In Michigan, the right to choose is a right in name only. Only 10% of the electricity market is open to competition and that portion is fully subscribed. Customers must apply to be added to the wait list and rely on electricity service from one of the monopoly utilities until another school or business goes out of business or chooses to exit the choice program.
Why would I want to enter the choice market?
The main reason that customers have entered the choice program is that they are able to obtain electricity or other desired services at a lower cost, with service that is just as reliable as that provided by monopoly utilities. For example, the Michigan Schools Energy Cooperative reports that they provide competitive electricity service to more than “160 member districts and community colleges.” Through 2016, they had helped Michigan school districts save over $121.4 million by enrolling them in the electricity choice program.
To put the numbers in another, easily understood format, Ohioans have the option to choose their electricity provider and enjoy much lower electricity rates. If Michigan residents paid the same electricity rates as Ohioans, they could save about $260 on their electricity bills each year, on average — almost enough to cover one monthly car payment each year.
Are the monopoly utilities more expensive? Do customers really need a choice?
The electric rates and reliability reports suggest Michiganders pay more than they need to for electricity. Great Lakes states with electricity choice programs — Illinois, Ohio and Pennsylvania — paid an average total — residential, commercial and industrial — retail electricity rate of about 9.5 cents per kWh in 2020. In contrast, Michigan’s mostly regulated electricity markets charge about 30% more — an average total retail rate of 12.4 cents per kWh.

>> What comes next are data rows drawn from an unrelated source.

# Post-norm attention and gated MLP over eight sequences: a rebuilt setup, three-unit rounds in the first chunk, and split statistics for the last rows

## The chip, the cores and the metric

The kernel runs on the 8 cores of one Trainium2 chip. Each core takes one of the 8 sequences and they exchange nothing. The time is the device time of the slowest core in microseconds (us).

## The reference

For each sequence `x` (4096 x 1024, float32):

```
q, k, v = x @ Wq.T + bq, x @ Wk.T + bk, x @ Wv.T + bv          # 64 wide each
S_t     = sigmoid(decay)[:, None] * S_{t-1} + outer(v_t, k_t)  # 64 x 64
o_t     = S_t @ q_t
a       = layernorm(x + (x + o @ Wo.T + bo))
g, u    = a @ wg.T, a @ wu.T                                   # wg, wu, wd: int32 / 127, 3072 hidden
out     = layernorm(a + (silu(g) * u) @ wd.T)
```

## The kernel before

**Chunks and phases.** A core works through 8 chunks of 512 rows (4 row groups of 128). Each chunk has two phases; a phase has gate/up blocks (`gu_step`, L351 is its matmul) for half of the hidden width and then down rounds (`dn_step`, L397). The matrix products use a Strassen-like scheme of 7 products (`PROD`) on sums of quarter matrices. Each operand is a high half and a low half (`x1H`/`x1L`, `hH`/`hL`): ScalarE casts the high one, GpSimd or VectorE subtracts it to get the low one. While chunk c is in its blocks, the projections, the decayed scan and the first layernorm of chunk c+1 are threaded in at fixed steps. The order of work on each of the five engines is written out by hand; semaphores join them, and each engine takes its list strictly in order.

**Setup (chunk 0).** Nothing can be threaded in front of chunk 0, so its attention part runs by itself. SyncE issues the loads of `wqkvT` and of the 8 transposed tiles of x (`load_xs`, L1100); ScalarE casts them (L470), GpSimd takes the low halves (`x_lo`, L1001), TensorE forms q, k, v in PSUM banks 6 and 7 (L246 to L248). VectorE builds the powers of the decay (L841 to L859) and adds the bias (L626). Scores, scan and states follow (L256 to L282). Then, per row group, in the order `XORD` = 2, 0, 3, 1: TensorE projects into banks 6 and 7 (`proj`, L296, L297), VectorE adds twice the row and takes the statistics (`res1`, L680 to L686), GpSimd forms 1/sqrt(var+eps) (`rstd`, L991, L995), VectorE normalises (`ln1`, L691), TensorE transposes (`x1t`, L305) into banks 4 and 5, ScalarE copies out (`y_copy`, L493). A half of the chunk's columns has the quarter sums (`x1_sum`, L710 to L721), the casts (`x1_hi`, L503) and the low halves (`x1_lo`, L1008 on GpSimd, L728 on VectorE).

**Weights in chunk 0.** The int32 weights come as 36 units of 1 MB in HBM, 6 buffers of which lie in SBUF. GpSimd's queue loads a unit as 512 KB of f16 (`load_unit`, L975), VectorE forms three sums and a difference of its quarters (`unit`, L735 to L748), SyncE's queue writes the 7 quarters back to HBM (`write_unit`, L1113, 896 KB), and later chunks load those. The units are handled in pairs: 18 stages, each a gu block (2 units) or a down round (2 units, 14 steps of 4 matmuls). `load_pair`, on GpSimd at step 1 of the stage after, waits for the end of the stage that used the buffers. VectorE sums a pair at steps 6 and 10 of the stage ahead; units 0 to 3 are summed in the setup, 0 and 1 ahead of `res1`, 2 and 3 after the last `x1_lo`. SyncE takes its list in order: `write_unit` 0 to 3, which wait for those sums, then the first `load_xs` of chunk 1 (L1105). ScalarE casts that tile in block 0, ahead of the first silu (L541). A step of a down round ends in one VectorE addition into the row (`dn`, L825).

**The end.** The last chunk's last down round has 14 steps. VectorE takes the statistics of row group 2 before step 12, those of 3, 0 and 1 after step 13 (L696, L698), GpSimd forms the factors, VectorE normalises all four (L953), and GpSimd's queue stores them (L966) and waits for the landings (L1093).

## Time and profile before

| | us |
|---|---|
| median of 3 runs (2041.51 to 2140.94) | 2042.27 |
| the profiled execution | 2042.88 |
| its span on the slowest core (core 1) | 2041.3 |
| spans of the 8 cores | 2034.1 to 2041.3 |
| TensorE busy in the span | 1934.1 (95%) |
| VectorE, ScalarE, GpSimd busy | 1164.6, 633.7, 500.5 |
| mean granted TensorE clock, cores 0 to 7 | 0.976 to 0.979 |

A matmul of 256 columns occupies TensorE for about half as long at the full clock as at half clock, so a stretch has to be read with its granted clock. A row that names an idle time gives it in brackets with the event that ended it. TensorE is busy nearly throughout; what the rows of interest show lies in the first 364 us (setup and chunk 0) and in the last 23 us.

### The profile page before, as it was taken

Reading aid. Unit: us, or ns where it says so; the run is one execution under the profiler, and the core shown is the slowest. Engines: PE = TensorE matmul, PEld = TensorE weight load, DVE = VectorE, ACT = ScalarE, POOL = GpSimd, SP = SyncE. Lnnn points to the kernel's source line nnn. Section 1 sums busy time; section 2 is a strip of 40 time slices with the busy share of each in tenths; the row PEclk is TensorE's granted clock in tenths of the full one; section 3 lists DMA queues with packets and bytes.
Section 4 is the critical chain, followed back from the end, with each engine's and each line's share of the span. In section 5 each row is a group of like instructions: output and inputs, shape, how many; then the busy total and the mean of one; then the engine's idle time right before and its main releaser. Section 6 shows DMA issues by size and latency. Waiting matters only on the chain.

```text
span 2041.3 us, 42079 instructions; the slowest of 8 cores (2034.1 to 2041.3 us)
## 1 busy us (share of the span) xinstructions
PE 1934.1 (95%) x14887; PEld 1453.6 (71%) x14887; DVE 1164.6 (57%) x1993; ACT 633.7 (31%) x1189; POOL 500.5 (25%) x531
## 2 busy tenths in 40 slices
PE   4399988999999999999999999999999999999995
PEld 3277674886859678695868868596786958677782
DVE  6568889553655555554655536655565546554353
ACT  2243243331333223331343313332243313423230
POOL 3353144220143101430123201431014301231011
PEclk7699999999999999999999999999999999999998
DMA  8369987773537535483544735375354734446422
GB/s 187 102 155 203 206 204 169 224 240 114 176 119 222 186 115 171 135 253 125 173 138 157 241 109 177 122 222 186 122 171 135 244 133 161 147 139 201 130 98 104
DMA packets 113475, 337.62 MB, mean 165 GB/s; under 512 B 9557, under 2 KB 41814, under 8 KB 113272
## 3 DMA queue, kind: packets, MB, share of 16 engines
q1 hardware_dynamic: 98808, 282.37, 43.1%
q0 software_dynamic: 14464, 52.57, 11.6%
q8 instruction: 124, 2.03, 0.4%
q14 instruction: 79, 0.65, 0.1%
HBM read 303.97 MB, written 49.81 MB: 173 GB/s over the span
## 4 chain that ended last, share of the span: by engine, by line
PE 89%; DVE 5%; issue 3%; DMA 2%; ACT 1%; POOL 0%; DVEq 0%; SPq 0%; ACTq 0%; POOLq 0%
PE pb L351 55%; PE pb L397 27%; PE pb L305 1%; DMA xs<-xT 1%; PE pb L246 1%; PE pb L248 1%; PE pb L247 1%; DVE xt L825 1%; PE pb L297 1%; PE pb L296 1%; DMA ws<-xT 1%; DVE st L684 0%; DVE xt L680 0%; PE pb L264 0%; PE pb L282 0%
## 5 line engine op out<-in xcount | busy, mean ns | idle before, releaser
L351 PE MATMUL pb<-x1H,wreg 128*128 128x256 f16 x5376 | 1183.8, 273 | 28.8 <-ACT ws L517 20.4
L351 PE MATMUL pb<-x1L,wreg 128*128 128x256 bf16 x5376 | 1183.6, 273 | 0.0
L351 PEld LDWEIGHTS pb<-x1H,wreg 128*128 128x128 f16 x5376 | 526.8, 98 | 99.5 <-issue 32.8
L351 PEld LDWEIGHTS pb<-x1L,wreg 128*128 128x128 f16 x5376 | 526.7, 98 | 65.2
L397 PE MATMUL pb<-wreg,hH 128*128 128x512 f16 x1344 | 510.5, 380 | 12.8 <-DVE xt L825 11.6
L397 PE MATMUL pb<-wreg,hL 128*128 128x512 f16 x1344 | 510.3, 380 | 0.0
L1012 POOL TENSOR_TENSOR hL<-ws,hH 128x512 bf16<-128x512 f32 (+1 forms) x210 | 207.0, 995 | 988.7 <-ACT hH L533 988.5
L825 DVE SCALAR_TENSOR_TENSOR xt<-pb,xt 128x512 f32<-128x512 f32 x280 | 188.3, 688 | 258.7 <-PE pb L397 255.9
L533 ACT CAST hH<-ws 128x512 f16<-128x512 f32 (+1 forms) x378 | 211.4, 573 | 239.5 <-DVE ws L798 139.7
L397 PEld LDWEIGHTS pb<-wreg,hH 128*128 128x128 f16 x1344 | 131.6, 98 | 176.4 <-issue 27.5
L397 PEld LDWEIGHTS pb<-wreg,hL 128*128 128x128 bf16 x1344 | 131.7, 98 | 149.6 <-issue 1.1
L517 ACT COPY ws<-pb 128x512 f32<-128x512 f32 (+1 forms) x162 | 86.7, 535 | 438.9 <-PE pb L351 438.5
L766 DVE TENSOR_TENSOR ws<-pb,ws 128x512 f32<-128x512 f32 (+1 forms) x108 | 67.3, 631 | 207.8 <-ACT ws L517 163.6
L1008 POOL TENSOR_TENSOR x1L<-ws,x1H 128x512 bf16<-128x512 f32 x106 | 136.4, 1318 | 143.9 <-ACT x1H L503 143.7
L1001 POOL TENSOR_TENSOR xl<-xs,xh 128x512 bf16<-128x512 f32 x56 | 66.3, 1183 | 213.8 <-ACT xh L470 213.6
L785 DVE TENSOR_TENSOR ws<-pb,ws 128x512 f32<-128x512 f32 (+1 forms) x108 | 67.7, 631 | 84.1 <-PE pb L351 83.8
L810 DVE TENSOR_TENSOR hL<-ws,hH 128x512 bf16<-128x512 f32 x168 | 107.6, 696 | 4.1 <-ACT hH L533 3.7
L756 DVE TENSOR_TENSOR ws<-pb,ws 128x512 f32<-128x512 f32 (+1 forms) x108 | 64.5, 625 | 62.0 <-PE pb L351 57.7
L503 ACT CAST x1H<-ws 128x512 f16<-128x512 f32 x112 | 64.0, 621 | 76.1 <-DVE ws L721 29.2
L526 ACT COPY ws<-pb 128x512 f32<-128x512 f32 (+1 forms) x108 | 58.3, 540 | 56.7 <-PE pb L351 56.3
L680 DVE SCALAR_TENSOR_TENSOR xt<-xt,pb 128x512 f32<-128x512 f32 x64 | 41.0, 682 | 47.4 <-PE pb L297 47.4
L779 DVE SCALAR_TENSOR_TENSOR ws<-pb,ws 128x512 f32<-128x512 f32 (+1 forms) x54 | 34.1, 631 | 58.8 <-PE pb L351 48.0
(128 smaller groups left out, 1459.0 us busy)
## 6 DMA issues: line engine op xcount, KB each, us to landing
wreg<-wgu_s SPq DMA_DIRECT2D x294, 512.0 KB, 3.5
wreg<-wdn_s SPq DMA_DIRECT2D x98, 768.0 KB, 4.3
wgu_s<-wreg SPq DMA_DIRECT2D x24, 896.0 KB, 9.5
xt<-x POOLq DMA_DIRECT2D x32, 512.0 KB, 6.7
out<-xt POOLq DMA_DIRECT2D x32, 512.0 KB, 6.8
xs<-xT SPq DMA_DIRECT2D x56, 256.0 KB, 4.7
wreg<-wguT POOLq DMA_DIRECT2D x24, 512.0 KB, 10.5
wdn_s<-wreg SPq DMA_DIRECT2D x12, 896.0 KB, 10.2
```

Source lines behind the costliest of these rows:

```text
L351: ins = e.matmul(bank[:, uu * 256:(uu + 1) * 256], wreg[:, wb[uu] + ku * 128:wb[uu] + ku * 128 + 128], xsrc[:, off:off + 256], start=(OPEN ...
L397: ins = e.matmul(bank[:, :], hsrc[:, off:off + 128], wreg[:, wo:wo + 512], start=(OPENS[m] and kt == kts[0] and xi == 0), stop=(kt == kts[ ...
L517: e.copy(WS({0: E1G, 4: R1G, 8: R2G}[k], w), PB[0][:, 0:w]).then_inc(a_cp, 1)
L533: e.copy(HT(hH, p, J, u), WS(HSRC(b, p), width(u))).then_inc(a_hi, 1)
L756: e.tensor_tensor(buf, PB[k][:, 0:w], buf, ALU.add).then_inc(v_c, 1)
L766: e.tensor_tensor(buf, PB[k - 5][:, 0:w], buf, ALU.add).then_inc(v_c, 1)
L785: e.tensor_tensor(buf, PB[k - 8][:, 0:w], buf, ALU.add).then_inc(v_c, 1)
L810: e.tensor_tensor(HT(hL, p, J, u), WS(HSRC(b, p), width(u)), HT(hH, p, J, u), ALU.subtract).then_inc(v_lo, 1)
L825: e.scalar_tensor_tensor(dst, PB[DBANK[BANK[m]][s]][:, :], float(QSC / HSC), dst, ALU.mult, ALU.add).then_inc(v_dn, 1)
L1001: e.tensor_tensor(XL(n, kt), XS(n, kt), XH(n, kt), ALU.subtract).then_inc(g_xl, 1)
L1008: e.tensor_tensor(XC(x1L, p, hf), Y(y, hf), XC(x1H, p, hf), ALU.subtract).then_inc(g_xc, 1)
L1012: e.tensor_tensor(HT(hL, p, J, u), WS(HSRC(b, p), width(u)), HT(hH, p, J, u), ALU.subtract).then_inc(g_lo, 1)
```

At the same time, the most recent version of the Eaton Blackout Tracker report ranked Michigan as the fourth worst states for total electricity outages from 2008 to 2017.
There’s no getting around the fact that Michigan’s electricity system provides less reliable electricity at rates that are nearly one-third higher than the rates of neighboring Great Lakes states that allow for more market competition.
If monopoly utilities were offering Michigan residents competitive rates and more reliable service, customers would have no reason to switch. But the Michigan Public Service Commission reports that there’s more customers on the waiting list for electricity choice rates than there are currently signed up. The MPSC also reports that, depending on the service area, between 10% and 25% of electricity customers would sign up for the choice market if they were able to do so.
But a single, large, utility can provide services across a wide operating area more efficiently than smaller competing firms, can’t they?
If monopoly utilities and their supporters actually believed this statement were true, they would immediately demand legislation that forced all but one of the state’s existing monopoly utilities to cease operations.
This legislation could then grant the single remaining utility the legal right to serve all Michigan residents. But, which of Michigan’s utilities actually possesses the courage of their convictions? Which utilities will volunteer to close their doors and cede their operating territories to one, single — ostensibly more efficient — utility?
It’s clear that none of our monopoly utilities actually believe this to be true, and Michigan’s experience over the past three decades demonstrates just the opposite.
When Michigan residents had access to electricity choice, the state’s rates were lower than those in neighboring states around the Great Lakes. They were also lower than the national average. But since market competition was restricted, Michigan rates climbed above the pack, and now Michiganders pay more than their Midwestern neighbors and the national average.
In 1999, the year before Michigan passed the law that opened electricity services up to choice, the state’s electricity rates were 7.2% higher than the national average and 7.9% higher than the other Great Lakes states.
In 2002, market competition was allowed. By 2005, Michigan’s rates had dropped to 11.2% below the national average (an 18 percentage point swing) and to 8.5% below the Great Lakes states averages (a 16.5 percentage point swing).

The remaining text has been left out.